Share your dilemmas and get honest opinions from other Mumsnetters.

AIBU to think this is an odd thing for my doctor to say to me?

43 replies

lepetitechatgris · 21/10/2014 23:47

Hi, first time poster, long time lurker and I'm hoping you can help me with a semi-strange situation I found myself in.

I attend a regular (annual) clinic appointment and have seen the same doctor three times now after seeing lots of different doctors over the years. Not ill, just have something that needs monitoring. Anywho, this one doctor, well I was chattering away, saying something about growing old with this condition when I heard him say in a low voice, 'well maybe we could grow old together'. Neither of us acknowledged what he'd said or turned the conversation towards discussing it. I didn't even make a joke out of it, I just thought it was an odd things to say, a bit creepy and I wondered if he was coming on to me, but lacking in self confidence dismissed that as ridiculous?! Haven't told anyone as not sure there is anything to tell? DP would find a little odd if I asked to see a different doctor as I was so very very pleased to have seen this one for more than one appointment, despite thinking he's a little odd/intense.

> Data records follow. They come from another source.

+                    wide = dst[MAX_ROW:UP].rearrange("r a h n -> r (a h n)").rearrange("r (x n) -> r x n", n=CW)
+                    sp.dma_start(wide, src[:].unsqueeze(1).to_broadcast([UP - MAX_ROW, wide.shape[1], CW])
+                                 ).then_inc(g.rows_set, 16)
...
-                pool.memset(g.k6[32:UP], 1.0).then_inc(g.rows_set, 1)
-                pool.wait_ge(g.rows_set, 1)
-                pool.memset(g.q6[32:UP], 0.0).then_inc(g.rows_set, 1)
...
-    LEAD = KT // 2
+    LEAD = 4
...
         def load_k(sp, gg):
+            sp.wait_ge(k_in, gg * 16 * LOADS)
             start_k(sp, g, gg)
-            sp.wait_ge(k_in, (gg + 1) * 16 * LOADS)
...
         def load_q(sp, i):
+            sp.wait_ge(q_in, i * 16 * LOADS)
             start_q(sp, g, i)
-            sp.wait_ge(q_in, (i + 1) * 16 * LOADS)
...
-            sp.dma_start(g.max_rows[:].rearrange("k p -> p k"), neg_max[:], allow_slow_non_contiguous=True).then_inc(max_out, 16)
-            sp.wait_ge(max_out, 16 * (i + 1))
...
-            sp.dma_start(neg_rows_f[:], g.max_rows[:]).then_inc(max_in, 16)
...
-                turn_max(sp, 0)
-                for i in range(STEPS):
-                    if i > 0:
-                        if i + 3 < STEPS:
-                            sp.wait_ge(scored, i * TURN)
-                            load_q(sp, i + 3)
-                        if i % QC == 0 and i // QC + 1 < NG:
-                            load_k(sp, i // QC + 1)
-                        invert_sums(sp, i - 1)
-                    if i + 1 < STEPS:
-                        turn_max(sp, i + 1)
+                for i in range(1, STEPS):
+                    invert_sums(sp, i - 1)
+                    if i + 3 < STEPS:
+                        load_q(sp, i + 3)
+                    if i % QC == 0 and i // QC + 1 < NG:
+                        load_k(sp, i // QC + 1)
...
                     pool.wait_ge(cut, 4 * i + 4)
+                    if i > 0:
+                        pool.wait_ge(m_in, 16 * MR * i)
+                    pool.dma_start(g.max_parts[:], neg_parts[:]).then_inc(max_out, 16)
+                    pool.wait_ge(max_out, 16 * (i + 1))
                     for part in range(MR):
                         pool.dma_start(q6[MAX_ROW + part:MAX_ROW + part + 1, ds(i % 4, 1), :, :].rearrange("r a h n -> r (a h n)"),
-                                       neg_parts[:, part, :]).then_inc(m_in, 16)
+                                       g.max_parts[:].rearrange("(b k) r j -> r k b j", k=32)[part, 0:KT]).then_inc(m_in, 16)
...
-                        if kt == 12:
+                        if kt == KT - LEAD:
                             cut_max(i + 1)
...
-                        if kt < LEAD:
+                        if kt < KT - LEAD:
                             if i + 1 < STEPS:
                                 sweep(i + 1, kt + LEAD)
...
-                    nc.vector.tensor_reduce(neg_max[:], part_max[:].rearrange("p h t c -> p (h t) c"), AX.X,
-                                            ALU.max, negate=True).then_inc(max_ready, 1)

Just wondering how to get this straight in my own head and wondering if I should ask to see another doctor. Feel silly saying all this out loud but if I do ask to see a different doctor I don't want to get into a big conversation about why the change because of a comment that could be perhaps be experienced as a little inappropriate and I certainly don't want to get the doctor into any trouble.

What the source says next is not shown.